Reinforce the database
Data science combines ML with statistical models, algorithms and numerous processes to exploit data. But whether it is applied to supply chains and stock control or the automation of repetitive tasks, it relies entirely on a consistent feedstock of clean data. Each project requires a single source where data is collected, collated and manipulated to allow the algorithms to exploit its value.
Findings from the Driving the rise of AI and ML with data report revealed that nearly half of organisations recognise this reliance on data, and are already investing in data quality services to ensure their information is serviceable for ML.

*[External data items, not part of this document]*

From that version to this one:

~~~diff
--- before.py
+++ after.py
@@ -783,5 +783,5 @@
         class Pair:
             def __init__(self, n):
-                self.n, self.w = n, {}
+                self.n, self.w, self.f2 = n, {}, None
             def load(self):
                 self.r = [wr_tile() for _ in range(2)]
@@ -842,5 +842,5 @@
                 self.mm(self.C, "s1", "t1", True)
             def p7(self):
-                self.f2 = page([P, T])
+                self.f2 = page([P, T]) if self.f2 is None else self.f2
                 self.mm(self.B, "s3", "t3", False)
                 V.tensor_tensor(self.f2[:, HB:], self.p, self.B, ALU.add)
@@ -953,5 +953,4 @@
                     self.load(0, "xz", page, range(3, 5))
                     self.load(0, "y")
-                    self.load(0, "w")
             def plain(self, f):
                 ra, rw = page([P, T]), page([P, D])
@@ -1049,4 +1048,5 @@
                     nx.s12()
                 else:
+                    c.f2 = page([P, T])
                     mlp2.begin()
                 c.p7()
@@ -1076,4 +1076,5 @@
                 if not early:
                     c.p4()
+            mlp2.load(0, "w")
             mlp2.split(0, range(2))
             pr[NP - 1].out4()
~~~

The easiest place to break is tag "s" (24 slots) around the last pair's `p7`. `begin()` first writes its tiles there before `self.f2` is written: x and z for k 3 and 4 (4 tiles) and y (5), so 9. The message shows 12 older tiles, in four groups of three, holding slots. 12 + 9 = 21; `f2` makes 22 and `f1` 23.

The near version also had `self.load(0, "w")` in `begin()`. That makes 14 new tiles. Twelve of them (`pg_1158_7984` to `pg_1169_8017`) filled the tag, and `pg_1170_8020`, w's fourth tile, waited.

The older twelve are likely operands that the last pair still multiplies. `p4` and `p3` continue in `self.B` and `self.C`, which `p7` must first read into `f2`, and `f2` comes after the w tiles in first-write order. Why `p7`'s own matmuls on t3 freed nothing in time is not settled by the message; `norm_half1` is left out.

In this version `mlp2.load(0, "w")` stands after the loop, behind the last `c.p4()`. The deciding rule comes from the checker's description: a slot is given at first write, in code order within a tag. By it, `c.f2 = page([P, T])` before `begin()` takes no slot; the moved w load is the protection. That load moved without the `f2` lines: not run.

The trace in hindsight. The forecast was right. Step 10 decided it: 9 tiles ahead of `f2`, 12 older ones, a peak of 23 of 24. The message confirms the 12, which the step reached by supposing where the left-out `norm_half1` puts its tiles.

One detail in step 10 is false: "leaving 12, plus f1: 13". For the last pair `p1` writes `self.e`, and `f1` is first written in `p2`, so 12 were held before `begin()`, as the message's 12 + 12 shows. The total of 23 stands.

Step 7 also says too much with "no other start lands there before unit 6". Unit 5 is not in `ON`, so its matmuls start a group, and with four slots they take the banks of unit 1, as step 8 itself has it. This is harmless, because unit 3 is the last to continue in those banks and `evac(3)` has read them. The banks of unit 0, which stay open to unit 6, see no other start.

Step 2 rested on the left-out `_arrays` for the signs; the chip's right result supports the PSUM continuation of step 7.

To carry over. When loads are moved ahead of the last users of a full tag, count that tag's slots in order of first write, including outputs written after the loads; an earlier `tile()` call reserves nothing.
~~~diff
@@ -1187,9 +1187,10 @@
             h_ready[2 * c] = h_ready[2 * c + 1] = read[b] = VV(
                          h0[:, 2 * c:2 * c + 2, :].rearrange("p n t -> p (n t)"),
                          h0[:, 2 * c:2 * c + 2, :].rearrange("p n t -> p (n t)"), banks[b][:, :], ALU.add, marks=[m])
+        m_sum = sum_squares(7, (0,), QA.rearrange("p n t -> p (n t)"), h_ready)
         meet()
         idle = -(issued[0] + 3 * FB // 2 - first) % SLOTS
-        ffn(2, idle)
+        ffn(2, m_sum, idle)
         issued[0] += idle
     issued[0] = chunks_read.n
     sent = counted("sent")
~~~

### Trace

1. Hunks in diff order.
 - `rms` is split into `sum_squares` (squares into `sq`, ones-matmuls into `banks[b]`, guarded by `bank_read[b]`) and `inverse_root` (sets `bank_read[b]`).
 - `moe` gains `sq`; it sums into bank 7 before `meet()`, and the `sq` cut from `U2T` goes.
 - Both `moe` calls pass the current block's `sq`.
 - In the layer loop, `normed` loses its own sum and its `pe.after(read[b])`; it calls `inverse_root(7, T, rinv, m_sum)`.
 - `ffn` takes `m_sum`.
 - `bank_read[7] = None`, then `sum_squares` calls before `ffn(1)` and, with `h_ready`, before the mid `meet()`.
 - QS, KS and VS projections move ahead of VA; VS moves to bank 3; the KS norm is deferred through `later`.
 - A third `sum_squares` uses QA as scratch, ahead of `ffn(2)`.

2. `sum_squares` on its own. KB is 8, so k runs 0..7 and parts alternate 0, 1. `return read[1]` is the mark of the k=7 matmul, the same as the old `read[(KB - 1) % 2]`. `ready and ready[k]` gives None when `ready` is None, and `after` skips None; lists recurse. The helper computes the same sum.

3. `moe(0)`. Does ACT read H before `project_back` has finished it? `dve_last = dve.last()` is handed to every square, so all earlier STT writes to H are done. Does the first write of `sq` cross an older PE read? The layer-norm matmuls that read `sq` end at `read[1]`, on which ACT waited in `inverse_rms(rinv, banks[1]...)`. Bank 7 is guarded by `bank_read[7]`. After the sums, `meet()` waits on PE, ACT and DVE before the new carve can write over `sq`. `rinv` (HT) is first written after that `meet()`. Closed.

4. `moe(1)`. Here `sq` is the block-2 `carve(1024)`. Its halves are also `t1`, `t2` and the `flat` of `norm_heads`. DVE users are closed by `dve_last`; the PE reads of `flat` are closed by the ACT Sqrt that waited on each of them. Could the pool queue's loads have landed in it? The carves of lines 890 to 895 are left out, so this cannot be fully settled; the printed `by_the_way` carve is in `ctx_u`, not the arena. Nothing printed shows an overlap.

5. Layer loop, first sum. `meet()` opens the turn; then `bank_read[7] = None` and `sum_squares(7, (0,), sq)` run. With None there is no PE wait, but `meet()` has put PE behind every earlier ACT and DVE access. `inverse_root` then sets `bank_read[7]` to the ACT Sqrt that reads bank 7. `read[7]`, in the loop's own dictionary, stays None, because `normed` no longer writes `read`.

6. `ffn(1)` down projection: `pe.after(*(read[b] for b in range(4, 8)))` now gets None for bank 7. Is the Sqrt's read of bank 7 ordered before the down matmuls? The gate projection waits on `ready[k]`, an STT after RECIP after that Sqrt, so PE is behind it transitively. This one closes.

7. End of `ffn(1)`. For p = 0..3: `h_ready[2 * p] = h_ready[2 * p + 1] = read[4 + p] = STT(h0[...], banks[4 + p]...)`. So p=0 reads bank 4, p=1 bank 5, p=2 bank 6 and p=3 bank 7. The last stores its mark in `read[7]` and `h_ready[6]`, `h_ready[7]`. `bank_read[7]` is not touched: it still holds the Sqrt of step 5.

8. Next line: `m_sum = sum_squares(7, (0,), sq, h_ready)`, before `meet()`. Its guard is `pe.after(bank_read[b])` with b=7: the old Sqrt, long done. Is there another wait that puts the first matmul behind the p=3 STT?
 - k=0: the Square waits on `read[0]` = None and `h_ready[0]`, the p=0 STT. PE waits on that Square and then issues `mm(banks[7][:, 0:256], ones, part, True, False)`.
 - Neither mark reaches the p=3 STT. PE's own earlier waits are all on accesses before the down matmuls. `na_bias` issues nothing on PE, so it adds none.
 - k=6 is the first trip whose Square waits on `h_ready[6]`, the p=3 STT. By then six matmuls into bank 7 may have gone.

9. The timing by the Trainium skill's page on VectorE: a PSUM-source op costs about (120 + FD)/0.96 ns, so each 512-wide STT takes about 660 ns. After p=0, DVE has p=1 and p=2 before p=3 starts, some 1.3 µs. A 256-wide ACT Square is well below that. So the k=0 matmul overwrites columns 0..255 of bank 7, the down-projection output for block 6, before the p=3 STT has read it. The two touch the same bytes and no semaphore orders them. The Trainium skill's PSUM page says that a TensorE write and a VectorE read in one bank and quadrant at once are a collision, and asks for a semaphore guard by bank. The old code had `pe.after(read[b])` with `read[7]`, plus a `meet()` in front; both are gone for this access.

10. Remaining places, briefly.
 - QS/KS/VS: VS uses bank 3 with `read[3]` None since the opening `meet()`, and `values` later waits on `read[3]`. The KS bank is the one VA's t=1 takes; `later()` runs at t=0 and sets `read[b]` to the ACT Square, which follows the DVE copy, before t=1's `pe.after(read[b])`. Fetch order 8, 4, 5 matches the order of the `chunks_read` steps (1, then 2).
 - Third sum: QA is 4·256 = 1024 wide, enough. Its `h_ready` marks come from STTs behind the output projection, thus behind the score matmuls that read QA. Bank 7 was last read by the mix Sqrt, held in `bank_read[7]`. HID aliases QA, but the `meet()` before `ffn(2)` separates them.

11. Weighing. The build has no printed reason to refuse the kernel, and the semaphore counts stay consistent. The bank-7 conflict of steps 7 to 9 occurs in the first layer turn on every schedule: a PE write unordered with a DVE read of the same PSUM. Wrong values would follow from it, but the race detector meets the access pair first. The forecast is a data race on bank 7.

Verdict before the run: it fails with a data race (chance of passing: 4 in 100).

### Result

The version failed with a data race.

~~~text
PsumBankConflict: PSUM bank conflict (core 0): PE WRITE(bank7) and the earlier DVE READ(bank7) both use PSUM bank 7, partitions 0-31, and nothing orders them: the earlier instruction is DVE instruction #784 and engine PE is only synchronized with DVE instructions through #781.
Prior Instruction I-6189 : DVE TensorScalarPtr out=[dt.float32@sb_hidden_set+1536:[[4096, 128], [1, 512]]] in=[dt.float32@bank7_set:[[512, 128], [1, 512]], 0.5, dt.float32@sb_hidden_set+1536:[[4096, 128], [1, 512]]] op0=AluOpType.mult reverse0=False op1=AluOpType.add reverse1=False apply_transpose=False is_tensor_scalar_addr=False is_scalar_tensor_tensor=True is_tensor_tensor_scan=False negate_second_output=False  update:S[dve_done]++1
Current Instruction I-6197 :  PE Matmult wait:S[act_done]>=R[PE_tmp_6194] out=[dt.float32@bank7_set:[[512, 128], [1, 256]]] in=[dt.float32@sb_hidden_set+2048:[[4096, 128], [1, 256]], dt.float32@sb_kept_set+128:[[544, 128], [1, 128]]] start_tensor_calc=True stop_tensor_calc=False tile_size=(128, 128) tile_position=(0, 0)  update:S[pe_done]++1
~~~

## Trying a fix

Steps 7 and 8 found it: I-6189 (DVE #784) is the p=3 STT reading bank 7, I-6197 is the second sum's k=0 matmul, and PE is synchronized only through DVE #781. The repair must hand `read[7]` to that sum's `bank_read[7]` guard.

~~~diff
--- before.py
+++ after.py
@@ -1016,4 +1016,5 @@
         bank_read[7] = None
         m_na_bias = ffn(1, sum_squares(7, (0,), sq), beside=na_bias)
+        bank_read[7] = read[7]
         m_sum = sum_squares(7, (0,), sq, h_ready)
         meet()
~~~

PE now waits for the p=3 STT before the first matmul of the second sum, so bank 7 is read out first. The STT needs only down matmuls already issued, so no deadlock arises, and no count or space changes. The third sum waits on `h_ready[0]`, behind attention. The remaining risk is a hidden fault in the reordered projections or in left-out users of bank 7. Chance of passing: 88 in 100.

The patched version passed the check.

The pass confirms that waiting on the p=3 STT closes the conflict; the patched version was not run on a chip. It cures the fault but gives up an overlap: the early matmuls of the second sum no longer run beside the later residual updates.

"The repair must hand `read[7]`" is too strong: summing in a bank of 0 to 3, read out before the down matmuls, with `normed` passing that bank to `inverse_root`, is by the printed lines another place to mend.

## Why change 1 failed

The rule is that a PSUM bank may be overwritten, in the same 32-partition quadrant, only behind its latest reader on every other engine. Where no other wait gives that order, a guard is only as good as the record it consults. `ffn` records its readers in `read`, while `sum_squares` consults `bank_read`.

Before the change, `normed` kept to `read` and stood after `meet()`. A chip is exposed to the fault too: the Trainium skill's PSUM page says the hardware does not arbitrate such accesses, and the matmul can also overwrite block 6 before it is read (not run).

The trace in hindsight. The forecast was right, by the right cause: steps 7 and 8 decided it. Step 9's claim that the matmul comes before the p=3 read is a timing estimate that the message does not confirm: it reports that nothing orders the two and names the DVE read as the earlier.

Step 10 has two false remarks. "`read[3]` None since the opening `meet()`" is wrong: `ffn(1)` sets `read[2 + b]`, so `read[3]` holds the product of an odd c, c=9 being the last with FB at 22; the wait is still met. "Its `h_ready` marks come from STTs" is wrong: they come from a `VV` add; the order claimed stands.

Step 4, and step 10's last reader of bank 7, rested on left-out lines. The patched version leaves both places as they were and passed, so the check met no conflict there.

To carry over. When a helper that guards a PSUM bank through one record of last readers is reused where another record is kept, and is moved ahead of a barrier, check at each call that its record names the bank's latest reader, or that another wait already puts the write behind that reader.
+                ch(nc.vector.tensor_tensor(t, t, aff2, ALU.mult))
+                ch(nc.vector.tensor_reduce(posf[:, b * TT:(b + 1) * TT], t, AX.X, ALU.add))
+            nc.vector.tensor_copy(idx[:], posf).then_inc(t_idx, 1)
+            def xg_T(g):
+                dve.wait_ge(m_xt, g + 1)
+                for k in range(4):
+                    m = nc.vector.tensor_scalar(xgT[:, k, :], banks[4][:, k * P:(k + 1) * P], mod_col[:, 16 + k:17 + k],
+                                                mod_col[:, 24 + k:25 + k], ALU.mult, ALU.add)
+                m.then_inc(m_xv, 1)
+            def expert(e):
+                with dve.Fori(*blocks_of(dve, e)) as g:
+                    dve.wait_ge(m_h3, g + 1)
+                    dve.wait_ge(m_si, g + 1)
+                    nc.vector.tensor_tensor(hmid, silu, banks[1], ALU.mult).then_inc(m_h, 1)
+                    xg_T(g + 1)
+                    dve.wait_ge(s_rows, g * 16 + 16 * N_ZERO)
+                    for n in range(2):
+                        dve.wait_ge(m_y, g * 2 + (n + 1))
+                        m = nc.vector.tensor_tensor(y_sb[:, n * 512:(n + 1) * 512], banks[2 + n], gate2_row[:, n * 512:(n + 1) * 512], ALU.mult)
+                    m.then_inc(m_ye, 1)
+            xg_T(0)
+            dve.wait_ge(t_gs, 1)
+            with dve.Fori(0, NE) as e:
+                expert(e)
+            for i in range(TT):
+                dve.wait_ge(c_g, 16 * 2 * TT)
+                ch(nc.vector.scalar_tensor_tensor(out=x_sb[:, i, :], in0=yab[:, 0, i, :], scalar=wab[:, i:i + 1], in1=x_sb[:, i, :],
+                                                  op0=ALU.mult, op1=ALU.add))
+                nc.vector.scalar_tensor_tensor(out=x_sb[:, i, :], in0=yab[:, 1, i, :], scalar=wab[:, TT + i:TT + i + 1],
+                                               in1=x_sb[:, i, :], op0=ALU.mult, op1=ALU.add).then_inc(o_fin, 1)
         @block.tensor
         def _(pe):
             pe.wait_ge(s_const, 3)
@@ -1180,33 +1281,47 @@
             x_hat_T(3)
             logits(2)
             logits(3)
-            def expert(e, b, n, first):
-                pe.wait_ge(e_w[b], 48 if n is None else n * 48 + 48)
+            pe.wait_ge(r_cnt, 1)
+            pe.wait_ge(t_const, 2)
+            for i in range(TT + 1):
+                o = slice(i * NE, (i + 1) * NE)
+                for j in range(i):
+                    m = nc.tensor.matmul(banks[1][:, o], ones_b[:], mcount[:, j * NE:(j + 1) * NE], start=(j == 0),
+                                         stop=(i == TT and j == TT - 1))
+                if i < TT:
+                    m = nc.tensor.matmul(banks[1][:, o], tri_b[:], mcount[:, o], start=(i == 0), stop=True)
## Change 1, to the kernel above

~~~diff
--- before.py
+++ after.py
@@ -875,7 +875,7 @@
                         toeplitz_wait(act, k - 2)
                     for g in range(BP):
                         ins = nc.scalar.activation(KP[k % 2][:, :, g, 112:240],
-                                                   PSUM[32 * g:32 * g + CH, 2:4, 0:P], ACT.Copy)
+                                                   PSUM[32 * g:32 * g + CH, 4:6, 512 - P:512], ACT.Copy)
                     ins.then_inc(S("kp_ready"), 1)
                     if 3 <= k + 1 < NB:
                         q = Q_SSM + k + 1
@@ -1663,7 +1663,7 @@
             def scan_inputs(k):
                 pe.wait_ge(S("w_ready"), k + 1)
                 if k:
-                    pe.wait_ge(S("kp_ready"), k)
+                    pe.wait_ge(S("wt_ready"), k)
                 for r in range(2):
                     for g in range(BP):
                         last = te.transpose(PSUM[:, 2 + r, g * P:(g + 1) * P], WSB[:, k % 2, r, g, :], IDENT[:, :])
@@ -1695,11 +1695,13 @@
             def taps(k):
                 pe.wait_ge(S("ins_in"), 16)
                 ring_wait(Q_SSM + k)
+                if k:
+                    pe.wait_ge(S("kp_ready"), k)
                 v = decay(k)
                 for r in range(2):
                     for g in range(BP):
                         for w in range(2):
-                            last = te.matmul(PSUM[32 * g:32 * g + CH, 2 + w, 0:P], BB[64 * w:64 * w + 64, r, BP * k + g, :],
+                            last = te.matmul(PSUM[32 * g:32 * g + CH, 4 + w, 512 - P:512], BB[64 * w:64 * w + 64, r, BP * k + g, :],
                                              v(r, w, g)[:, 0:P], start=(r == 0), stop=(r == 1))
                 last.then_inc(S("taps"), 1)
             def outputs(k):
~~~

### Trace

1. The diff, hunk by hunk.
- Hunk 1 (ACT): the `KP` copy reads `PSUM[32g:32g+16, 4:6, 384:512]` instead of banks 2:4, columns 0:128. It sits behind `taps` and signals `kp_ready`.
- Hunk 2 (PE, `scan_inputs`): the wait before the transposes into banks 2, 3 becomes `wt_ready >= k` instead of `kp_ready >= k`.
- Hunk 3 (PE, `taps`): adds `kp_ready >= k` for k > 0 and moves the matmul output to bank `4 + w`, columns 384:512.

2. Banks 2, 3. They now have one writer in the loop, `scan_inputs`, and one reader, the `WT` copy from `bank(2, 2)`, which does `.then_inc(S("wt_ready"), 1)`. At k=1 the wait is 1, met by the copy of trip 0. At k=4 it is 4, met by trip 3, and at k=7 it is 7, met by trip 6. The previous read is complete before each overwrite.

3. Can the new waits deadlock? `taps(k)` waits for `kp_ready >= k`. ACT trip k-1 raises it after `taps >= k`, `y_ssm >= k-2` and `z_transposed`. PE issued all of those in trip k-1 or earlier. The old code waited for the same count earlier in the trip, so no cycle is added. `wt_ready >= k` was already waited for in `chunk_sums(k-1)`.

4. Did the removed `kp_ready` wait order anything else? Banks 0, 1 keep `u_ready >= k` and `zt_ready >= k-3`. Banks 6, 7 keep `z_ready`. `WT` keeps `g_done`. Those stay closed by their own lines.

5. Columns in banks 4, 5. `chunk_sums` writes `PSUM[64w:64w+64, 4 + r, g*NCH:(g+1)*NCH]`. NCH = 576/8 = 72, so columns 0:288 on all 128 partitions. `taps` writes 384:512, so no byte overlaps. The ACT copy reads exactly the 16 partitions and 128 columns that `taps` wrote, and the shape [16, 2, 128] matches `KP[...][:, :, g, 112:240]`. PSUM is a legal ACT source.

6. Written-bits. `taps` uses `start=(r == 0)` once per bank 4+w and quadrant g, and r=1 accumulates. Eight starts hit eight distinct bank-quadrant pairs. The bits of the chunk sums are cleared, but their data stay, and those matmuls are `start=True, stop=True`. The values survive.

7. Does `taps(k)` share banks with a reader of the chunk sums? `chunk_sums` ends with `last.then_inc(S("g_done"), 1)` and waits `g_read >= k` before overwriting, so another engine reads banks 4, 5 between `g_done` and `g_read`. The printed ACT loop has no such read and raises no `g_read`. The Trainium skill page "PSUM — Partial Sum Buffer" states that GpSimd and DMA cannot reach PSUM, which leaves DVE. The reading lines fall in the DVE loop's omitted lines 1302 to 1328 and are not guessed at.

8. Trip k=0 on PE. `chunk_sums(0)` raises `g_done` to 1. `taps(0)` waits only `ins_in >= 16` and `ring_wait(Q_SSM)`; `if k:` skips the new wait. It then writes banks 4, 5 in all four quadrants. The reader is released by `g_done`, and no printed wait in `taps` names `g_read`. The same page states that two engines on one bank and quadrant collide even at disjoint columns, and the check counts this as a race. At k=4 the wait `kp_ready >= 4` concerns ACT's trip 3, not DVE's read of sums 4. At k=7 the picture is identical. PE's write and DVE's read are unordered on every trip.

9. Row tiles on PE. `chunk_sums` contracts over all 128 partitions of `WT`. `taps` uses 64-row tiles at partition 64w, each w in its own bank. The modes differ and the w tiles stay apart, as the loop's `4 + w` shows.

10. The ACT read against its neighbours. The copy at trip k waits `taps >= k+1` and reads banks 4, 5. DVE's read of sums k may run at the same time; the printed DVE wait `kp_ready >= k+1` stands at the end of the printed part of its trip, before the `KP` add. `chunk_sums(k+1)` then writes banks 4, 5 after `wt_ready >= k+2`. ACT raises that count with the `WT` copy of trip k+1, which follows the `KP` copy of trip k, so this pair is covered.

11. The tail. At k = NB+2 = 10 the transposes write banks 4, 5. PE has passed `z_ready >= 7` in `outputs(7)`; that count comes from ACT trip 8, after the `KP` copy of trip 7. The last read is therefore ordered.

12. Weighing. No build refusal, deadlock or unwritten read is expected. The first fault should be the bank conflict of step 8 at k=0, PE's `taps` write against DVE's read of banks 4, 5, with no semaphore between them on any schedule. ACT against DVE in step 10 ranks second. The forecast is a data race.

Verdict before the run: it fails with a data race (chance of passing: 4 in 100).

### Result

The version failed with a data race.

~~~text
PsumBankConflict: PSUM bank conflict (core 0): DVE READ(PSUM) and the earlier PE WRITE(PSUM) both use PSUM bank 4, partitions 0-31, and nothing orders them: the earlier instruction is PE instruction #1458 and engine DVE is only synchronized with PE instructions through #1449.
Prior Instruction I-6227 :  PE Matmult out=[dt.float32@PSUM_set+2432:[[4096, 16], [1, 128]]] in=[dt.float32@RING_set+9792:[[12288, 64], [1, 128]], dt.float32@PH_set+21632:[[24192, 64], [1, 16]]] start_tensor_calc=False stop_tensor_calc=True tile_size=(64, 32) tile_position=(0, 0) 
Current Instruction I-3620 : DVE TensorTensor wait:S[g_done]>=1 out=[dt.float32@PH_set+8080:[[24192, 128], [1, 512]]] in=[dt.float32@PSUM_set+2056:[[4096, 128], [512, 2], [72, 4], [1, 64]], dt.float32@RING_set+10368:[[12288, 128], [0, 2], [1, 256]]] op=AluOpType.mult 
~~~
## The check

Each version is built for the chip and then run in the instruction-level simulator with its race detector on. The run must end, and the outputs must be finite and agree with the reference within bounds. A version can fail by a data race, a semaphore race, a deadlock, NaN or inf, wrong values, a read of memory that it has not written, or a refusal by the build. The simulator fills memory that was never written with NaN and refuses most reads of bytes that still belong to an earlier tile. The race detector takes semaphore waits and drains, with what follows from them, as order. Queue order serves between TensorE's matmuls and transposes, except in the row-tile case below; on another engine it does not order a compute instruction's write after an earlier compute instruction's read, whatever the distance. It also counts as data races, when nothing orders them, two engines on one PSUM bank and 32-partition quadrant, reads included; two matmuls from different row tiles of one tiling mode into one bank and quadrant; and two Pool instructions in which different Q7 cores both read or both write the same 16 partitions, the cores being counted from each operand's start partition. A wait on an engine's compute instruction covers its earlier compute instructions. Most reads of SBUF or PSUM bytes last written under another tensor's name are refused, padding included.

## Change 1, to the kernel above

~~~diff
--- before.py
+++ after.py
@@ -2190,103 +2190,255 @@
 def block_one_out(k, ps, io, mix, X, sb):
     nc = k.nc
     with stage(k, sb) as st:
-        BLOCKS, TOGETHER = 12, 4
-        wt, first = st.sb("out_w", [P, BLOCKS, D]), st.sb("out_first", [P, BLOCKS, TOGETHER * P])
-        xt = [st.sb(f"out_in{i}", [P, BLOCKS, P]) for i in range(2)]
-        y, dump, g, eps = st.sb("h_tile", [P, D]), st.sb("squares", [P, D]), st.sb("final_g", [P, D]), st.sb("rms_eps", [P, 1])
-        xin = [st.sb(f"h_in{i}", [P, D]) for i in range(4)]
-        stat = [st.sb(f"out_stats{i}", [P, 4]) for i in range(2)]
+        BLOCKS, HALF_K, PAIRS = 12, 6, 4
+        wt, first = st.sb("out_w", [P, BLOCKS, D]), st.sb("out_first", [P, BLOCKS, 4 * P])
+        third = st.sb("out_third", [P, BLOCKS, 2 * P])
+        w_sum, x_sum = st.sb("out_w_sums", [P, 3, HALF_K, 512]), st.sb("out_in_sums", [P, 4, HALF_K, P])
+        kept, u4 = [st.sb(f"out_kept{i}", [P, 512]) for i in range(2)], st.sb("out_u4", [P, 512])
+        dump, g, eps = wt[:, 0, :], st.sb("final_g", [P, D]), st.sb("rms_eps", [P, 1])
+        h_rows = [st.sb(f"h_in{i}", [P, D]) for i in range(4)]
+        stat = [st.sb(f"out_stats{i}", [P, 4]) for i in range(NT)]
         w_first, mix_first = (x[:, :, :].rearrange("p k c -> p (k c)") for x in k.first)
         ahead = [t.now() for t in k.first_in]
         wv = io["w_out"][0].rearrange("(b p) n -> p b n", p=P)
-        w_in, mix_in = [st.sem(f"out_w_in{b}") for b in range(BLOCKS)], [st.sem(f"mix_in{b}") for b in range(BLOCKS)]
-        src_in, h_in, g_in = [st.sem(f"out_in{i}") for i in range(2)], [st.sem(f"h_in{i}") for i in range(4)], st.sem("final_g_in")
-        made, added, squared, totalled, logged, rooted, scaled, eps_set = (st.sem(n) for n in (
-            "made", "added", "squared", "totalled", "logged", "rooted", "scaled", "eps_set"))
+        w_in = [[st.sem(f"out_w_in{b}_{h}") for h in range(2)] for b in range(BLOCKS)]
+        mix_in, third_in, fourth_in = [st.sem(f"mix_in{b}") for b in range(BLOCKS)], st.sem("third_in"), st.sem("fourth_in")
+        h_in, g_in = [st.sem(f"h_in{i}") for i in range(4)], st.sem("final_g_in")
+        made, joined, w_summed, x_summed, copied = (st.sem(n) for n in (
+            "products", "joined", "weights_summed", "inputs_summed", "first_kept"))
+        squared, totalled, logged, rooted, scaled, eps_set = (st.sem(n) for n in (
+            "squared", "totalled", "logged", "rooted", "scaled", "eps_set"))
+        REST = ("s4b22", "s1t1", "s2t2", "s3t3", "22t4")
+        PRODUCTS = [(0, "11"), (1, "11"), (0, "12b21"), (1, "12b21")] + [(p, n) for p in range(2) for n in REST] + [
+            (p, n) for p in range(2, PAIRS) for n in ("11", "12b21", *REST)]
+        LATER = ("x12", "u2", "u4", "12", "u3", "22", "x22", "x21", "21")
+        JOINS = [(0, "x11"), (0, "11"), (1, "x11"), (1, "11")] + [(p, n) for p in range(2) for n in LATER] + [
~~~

The foundation of an organisation’s ML infrastructure is a fast analytical data repository, which provides access to multiple datasets and enables algorithms to process large volumes of data quickly. Any organisation that is applying data analytics across their business will already have a data warehouse and an in-memory analytical database in place to ensure this data retrieval process and their analyses are performant – for the rest, there is a lot of catching up to do.
For ML applications, specifically, businesses should ensure they provide a common data infrastructure that all data professionals can work from. For the BI team, this will typically be accessed through SQL, but data scientists will need an infrastructure that can run scripts on the data using their preferred languages – typically Python. This standardisation of data infrastructure allows businesses to be more flexible in their use of ML across all parts of the organisation.
Build skills and education
Employing and retaining the right skills is important to all areas of a business, but it is vital to success in ML investments. A quarter of UK business leaders cite a lack of employee skills for the failure of their ML initiatives, so it is critical to have both widespread understanding of data and specific skills in data science and relevant programming within an organisation.
In fact, according to LinkedIn’s 2019 annual skills report released earlier this year, the second most in-demand technical skills are artificial intelligence and machine learning. As AI and ML technologies become increasingly important for all industries, business leaders must recognise the importance of the employees who implement and maintain these systems.
There is no sure-fire way to guarantee the success of an ML or AI operation, but organisations can safeguard their investment by ensuring they properly understand the capabilities of machine learning, form a strategy with demonstrable value for the C-Suite and build the data infrastructure and skill base to make it possible. As machine learning is applied to richer data sets and real time data feeds, I hope to see organisations become more efficient and more innovative in providing better service to the people they serve.